Первый же импульс – все рассказать. О прошлых трех днях, завтраках у реки, о Ривере… В сердце что-то неприятно зажгло. Сожаление?

– Не в рай. И не в родной дом. Да, папа?

Вот не хотела же на это выводить. Вопрос закрыт, и нечего вновь ставить многоточие.

Какое-то время папа лишь смотрел себе в тарелку, все не мог подцепить утку в соусе терияки. Куски то и дело падали обратно, а когда официант принес мне манты, то он от неожиданности уронил в блюдо палочки.

– Спасибо, – как ни в чем ни бывало ответила я азиату. Тот улыбнулся мне в ответ, так же проигнорировав звон посуды об бамбуковый столик.

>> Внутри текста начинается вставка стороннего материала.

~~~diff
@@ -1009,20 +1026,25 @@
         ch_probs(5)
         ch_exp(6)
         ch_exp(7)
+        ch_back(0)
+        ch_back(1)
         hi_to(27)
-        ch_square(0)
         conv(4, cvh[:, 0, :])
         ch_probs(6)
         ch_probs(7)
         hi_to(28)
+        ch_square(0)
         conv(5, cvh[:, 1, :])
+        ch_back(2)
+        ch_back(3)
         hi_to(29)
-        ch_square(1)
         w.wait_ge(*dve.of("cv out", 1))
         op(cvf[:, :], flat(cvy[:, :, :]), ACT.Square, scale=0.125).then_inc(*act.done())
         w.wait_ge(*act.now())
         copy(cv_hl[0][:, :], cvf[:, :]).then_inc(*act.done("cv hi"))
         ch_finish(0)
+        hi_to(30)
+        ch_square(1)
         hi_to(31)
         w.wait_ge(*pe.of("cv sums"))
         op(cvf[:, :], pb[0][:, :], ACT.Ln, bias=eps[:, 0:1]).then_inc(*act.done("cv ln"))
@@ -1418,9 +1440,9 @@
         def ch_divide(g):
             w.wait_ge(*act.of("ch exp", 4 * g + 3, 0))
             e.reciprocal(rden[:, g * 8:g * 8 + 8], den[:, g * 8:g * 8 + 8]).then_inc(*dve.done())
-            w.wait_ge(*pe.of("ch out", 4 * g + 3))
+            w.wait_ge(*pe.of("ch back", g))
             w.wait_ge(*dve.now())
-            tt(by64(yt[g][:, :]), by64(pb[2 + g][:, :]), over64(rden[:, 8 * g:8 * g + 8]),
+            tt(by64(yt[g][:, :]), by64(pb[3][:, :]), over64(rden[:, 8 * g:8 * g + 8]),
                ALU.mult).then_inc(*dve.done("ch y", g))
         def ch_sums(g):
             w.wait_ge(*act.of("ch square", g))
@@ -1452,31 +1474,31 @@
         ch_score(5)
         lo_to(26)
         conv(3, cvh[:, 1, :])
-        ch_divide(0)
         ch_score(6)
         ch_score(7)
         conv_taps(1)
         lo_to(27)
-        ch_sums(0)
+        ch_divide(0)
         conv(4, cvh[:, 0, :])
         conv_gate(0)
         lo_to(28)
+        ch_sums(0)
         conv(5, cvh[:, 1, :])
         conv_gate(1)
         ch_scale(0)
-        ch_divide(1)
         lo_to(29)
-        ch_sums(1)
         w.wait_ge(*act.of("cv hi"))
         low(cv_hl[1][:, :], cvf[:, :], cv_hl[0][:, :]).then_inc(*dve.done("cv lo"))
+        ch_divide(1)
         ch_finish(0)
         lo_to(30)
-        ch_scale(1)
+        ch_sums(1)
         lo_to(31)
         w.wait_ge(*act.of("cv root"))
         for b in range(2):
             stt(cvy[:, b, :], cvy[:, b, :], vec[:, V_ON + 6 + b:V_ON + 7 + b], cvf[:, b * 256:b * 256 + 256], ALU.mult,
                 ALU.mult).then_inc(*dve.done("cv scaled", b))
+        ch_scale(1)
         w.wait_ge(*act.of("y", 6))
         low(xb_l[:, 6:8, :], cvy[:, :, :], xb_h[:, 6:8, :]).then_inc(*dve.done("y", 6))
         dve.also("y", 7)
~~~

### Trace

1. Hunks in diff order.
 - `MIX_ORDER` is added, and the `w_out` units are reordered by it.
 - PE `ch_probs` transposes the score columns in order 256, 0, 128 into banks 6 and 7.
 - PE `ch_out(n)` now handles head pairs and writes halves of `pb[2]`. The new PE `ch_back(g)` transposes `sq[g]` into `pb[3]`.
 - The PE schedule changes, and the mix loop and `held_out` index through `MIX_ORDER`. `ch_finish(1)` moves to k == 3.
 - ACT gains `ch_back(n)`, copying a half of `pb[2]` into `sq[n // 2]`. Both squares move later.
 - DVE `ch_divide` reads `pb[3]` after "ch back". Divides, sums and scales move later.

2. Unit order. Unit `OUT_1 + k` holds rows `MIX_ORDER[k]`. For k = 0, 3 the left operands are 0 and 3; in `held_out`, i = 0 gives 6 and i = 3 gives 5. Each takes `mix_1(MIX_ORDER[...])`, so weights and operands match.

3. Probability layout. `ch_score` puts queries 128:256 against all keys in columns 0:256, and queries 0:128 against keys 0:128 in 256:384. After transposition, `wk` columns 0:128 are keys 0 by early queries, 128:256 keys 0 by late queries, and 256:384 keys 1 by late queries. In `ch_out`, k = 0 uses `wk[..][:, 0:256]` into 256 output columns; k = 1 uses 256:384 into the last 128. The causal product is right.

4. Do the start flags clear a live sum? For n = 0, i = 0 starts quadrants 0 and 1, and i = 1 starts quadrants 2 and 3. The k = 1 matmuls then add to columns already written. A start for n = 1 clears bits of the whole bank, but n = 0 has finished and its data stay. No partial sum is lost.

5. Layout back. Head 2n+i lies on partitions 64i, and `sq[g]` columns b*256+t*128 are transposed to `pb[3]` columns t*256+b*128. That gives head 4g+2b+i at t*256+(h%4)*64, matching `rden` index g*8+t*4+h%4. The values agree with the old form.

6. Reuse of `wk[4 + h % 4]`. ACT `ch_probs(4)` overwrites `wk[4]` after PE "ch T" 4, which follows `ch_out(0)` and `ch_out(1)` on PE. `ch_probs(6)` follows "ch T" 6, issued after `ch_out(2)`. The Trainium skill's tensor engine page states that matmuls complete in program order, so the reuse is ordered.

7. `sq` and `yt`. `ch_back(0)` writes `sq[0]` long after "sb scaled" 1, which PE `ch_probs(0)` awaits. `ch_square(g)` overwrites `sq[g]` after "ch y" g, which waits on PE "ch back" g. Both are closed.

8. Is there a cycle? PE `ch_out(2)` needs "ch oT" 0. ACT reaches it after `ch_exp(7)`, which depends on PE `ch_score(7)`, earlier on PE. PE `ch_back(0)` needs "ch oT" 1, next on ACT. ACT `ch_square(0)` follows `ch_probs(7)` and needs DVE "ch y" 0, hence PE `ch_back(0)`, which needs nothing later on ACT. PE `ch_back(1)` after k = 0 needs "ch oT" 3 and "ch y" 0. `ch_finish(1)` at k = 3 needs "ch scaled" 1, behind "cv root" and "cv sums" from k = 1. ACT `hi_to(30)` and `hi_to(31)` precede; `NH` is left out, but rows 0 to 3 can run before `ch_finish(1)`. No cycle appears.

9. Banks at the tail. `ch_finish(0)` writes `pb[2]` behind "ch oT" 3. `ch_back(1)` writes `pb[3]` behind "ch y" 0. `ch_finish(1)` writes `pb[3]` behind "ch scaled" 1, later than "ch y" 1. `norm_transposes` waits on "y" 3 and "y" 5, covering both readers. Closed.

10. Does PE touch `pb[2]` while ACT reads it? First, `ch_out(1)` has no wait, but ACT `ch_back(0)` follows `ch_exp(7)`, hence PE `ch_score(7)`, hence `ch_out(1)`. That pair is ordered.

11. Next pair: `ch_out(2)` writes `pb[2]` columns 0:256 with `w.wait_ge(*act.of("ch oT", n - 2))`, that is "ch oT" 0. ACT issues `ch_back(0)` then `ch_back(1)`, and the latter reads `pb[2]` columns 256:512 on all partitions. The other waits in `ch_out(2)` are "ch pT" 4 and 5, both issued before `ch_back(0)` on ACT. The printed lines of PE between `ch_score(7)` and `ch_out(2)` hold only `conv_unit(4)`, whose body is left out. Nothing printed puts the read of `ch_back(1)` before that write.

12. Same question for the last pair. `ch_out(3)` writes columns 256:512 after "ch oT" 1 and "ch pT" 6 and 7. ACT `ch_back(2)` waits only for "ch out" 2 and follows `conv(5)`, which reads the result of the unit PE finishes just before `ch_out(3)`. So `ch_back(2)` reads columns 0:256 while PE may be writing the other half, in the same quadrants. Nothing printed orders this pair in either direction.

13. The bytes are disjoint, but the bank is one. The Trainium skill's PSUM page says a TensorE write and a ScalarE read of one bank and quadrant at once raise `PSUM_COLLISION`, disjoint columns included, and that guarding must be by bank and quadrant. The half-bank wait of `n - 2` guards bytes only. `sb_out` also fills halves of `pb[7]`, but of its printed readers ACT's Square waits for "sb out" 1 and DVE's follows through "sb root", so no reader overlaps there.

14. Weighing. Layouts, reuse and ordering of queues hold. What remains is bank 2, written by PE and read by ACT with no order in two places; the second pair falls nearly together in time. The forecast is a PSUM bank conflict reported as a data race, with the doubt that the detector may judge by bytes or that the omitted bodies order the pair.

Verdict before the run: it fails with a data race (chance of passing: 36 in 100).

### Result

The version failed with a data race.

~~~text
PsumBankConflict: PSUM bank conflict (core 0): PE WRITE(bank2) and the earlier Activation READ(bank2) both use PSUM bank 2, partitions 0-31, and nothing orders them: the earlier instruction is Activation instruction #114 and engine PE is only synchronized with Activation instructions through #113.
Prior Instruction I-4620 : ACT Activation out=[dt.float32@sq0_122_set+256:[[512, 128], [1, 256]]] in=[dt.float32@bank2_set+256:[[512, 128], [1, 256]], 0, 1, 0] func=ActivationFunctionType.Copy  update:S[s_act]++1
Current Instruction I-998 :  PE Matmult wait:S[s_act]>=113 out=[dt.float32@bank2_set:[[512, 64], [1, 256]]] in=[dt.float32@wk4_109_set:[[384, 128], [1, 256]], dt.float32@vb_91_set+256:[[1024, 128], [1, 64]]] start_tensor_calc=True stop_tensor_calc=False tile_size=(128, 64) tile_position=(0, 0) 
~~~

– Твою маму можно понять, Адель. Она вложила огромные деньги в твою учебу. Думала, ты пойдешь по ее стопам, поможешь нам занять лидирующее место на рынке. Поступать в колледж было твоим желанием, и почему ты решила все бросить на последнем курсе –для нас до сих пор загадка, пойми.

– Звучит как повод не впускать в дом родную дочь и запрещать отцу видится с ней.

– Этого она мне запретить никогда не сможет.

Я лишь слабо улыбнулась на это. Мне хотелось, чтобы эти слова он сказал в лицо ей, а не тут, за много километров от дома. Мне хотелось, чтобы папа выбрал меня, чтобы меня защищали, обо мне заботились…

Но вслух я не сказала ничего. Этого и не требовалось. Для отца на моем лице всегда пробегали субтитры.

– Адель, ты же понимаешь, вы обе составляете мою семью. В жизни важно находить баланс, чтобы не потерять то, что тебе дорого. Только так можно прожить счастливую жизнь без потерь и разочарований. А ты всегда хочешь сжигать мосты. Устремляешься к своим мечтам, думая, что они смогут дать тебе все. Тебе бы ничего не стоило совмещать помощь маме и написание книг. Она наверняка предложила бы тебе варианты для продвижения.

Нет. Меня распирало от желания сказать все, как есть. Что ты, папа, сгубил свой талант, потерял себя, что ты – марионетка в хищных пальцах. Что, выбрав обе стороны, ты растерял весь свой огонь, избавил душу от раздоров, вложив ее в руки дьяволу. Что помощь матери – это значит выказать слабость, а не любовь. Стать ее рабом, потерять искру в творчестве.

Мать выгнала меня из дома не только из-за учебы. Она не смогла принять, что в стенах ее особняка кто-то имеет право на свое мнение. Все в авторском безликом интерьере так и кричало: «Сдайся! Я дам тебе все, только сдайся. И славу, и меценатов, и баннеры с твоим лицом и этой несчастной книжкой, что ты пишешь по ночам, как одержимая. Сдайся, склонись. А то потеряешься в серой массе таких же самонадеянных неудачников».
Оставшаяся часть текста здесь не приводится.